Description of the task
In the data that follows, count each line holding the string "edit"; answer with the number only.

Extracted records
- Opening Delimiter -

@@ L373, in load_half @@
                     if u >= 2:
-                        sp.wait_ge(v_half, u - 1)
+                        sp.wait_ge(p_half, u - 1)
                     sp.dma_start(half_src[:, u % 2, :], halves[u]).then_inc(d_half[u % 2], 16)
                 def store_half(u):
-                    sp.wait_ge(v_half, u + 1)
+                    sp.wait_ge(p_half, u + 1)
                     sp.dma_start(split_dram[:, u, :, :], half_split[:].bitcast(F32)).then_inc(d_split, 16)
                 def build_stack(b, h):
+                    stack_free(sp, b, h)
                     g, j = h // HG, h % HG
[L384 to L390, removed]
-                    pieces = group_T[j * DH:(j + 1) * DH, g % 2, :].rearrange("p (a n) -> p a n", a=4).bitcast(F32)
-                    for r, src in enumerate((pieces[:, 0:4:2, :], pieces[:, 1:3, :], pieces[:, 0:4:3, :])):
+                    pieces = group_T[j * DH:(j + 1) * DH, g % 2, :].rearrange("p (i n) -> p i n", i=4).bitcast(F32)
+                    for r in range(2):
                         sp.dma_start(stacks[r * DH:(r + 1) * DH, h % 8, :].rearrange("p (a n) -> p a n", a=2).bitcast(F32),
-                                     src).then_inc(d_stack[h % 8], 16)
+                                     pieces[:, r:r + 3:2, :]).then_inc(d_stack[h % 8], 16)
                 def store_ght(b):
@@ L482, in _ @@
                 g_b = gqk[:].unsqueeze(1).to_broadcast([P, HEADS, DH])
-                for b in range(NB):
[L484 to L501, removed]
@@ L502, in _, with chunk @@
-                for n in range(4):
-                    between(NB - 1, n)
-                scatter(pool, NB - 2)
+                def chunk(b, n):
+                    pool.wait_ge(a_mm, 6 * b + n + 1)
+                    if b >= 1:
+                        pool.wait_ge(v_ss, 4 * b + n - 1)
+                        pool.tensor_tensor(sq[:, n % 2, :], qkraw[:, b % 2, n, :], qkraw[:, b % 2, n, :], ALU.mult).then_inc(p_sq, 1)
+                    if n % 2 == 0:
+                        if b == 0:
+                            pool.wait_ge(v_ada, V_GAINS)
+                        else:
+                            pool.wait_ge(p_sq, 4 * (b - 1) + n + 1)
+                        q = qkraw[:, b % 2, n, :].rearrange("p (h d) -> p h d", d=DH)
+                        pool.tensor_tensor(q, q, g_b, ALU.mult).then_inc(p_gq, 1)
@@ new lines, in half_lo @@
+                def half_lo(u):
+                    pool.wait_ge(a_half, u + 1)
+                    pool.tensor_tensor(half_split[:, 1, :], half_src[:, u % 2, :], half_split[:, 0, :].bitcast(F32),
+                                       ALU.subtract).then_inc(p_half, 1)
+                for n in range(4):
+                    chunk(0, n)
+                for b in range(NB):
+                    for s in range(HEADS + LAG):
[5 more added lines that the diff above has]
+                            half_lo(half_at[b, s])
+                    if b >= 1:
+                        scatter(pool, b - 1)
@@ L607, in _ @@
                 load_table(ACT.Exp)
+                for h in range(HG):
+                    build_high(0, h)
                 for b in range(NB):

- Closing Delimiter -
- Opening Delimiter -

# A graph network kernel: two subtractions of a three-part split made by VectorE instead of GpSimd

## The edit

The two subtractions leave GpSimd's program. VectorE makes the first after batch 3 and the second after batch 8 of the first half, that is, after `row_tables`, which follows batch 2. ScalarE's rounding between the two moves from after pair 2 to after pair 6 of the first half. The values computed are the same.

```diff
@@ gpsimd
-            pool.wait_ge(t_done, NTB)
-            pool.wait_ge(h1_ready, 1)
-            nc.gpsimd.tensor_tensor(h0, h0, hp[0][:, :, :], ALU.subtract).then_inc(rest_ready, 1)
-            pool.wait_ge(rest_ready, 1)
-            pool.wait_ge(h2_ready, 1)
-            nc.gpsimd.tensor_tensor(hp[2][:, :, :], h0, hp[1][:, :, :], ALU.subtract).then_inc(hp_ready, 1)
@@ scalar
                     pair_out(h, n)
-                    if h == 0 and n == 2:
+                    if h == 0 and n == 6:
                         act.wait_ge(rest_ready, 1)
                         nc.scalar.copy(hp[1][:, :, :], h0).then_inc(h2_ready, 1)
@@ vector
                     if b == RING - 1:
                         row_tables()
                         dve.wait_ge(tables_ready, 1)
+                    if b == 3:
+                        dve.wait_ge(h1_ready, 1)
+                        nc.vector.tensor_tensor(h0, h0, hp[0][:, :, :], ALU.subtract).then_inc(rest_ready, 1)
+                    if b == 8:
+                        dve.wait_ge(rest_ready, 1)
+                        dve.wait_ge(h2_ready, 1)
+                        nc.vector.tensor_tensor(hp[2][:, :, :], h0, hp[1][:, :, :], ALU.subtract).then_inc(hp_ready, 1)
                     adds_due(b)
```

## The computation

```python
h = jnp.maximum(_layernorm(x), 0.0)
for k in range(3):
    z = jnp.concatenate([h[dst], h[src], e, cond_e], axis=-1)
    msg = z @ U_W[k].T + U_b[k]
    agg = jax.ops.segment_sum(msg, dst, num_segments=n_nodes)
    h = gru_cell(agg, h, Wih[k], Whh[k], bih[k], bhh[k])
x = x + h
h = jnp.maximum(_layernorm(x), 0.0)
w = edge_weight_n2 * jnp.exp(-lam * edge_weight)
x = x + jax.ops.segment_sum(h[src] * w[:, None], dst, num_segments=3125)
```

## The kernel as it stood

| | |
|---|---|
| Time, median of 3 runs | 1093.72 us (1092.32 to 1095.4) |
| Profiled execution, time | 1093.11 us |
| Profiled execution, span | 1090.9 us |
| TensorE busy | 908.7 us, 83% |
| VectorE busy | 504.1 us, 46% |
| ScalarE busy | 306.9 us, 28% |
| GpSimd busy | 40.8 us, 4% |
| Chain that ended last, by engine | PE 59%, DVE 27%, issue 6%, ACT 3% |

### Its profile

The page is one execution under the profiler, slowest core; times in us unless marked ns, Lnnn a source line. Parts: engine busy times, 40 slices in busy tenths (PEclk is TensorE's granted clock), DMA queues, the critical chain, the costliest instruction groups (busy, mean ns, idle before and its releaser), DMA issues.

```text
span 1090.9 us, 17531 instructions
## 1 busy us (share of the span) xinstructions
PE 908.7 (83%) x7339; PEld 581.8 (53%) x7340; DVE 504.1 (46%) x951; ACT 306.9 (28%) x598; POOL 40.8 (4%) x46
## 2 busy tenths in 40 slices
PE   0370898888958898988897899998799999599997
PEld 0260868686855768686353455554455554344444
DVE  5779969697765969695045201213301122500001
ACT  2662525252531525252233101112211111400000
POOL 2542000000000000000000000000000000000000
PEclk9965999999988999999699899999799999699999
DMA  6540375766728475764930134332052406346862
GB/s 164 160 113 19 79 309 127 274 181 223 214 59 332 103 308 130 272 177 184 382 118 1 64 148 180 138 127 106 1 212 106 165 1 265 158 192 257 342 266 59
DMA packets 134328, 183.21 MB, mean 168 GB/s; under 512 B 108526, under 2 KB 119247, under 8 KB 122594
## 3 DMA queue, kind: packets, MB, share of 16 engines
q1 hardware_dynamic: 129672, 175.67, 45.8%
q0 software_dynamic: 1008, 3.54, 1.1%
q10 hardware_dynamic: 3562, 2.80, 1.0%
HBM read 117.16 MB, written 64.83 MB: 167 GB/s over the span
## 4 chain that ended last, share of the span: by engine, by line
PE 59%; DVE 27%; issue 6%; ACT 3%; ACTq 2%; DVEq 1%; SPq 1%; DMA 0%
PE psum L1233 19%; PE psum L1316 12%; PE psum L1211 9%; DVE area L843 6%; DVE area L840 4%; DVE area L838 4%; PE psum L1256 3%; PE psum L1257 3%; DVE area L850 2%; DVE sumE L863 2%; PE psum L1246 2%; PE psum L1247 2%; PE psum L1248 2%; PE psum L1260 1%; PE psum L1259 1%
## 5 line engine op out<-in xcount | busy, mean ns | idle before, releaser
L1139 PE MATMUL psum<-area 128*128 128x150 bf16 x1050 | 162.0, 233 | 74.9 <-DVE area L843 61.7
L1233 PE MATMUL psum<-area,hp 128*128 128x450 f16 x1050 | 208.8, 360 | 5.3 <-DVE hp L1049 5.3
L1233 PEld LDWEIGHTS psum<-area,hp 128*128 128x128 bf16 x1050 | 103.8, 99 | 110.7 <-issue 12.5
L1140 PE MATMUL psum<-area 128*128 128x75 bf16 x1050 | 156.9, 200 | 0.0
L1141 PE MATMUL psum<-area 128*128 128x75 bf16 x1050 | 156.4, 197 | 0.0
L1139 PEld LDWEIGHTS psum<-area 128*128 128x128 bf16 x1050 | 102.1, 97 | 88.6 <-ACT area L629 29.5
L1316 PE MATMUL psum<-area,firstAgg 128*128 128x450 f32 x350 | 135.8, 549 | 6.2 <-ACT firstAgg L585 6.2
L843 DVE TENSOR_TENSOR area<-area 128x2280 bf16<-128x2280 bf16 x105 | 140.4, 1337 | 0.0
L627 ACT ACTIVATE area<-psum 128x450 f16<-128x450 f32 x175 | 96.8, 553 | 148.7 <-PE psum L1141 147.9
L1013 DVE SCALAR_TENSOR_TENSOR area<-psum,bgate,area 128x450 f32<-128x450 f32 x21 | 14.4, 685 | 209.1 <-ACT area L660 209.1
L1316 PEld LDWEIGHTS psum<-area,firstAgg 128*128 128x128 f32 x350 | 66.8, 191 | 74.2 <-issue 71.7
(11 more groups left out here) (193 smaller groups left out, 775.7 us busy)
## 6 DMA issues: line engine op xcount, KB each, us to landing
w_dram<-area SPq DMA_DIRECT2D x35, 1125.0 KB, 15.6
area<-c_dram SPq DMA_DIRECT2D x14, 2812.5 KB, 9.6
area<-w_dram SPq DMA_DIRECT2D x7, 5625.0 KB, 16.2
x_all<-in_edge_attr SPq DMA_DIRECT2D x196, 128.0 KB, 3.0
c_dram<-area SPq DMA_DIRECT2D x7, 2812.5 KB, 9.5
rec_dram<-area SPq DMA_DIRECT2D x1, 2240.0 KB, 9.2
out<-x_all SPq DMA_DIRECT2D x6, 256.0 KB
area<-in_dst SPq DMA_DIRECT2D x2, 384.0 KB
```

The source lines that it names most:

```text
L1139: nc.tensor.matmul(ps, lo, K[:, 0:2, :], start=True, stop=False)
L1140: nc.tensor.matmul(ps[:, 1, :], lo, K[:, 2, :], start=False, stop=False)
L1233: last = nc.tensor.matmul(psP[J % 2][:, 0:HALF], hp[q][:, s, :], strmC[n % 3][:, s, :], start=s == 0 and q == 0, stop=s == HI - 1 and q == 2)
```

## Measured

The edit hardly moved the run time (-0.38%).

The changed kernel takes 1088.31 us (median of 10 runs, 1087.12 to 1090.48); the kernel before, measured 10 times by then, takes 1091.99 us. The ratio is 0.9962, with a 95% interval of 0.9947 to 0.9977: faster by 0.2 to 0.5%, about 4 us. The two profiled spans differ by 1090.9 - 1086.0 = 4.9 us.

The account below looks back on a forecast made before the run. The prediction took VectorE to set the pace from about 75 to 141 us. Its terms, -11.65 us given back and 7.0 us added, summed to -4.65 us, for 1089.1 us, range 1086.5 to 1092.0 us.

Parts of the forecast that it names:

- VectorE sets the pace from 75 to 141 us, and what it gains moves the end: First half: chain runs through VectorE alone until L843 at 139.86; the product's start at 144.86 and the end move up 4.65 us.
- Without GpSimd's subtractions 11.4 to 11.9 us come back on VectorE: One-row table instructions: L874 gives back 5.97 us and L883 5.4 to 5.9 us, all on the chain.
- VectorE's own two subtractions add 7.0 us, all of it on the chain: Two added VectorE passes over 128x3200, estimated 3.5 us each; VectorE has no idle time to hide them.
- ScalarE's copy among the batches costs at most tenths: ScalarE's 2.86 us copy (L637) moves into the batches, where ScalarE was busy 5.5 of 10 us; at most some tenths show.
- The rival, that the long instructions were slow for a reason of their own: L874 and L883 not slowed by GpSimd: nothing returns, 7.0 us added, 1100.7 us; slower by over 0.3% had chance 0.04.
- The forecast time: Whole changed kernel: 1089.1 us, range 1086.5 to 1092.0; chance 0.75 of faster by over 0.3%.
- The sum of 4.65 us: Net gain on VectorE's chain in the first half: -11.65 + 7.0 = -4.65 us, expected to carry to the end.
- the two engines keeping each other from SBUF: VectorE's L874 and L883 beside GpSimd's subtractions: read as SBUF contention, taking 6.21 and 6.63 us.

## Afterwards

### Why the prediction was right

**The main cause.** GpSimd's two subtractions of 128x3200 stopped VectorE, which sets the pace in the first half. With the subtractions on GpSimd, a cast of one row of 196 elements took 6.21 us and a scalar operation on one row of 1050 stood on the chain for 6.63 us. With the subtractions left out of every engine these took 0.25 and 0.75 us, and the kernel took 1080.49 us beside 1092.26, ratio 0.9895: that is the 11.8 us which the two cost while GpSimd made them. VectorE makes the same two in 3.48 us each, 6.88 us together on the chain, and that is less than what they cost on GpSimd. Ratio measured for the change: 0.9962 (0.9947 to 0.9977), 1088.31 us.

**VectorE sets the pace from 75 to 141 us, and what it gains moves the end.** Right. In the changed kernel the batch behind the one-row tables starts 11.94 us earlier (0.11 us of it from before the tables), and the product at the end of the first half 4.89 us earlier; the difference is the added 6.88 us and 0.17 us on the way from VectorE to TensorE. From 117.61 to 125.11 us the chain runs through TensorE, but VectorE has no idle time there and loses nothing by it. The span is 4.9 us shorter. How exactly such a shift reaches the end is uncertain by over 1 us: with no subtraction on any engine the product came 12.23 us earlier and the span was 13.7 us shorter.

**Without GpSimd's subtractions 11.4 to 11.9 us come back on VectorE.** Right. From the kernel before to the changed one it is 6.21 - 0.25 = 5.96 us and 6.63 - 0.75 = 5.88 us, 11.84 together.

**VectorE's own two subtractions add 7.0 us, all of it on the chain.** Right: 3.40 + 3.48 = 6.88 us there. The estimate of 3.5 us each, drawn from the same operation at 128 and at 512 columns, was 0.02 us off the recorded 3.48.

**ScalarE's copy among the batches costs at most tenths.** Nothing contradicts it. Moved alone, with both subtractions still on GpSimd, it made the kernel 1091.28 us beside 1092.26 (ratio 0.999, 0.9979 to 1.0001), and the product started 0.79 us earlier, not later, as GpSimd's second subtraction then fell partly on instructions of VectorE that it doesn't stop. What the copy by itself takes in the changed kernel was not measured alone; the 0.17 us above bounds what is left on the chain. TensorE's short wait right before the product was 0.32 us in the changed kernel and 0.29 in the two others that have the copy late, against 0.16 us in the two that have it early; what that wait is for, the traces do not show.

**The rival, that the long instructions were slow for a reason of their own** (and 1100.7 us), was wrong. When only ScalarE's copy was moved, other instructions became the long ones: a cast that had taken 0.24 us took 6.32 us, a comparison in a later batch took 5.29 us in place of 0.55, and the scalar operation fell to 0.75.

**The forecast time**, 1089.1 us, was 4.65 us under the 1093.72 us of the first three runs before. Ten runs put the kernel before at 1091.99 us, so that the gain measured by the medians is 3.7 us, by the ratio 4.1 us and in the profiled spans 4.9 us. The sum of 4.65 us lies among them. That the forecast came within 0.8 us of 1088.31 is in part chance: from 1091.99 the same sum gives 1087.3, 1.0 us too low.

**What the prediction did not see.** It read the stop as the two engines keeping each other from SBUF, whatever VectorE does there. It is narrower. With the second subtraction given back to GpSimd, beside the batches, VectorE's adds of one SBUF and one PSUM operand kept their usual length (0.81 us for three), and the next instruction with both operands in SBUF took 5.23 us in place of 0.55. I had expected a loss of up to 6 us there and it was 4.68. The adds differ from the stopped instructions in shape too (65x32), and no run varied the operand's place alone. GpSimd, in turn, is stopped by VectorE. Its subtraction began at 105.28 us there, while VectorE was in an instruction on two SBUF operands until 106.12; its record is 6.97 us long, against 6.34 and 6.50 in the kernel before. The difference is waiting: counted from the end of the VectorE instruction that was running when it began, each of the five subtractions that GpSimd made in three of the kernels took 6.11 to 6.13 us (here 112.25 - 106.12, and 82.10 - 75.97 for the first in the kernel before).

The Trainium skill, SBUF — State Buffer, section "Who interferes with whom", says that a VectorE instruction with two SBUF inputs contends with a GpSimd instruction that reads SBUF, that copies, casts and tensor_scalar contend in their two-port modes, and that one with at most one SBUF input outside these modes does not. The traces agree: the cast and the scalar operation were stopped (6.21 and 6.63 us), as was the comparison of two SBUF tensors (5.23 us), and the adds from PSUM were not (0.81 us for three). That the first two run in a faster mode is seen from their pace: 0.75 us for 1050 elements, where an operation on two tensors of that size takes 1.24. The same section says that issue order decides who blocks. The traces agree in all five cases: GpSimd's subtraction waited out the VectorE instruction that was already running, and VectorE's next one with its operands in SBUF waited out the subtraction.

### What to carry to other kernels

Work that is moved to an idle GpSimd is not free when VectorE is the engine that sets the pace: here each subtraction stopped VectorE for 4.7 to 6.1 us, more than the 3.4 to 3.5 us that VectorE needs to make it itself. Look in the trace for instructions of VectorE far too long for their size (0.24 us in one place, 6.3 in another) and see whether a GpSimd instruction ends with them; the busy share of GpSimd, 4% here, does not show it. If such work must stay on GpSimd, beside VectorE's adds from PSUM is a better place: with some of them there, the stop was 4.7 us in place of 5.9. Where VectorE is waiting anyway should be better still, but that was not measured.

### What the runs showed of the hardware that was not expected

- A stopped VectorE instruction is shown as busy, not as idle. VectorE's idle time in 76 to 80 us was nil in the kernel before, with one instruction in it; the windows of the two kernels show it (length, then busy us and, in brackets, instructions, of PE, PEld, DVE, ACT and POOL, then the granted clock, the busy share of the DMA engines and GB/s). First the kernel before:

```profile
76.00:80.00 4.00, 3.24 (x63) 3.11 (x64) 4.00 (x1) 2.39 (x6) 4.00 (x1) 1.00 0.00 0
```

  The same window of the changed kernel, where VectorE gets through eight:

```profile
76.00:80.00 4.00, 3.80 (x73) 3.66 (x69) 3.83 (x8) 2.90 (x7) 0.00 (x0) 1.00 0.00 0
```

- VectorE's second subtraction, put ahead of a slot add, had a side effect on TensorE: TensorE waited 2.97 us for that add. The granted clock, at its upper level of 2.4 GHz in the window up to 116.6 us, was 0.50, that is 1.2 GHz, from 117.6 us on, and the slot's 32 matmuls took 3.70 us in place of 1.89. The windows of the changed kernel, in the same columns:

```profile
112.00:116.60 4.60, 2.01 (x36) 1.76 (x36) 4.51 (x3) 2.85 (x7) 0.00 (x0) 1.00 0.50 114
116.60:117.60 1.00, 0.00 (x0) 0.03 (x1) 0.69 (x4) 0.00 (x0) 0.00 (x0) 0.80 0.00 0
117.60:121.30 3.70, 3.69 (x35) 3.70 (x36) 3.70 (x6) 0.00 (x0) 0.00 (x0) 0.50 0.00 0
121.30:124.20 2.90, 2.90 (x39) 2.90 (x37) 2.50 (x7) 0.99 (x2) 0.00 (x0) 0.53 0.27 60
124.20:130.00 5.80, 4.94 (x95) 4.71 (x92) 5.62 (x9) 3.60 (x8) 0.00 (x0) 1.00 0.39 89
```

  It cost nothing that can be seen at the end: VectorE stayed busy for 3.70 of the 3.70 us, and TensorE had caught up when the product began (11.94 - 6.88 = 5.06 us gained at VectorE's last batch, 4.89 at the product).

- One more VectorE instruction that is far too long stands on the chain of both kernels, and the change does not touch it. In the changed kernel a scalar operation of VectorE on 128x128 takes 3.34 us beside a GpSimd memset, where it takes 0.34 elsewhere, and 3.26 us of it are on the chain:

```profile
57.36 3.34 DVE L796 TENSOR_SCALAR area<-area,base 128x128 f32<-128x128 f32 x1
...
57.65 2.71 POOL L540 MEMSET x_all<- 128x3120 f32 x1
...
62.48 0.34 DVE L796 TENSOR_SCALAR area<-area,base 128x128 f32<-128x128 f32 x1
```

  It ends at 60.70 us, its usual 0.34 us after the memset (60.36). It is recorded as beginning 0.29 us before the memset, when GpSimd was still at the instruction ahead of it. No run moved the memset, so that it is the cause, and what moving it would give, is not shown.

- Closing Delimiter -

Result below
2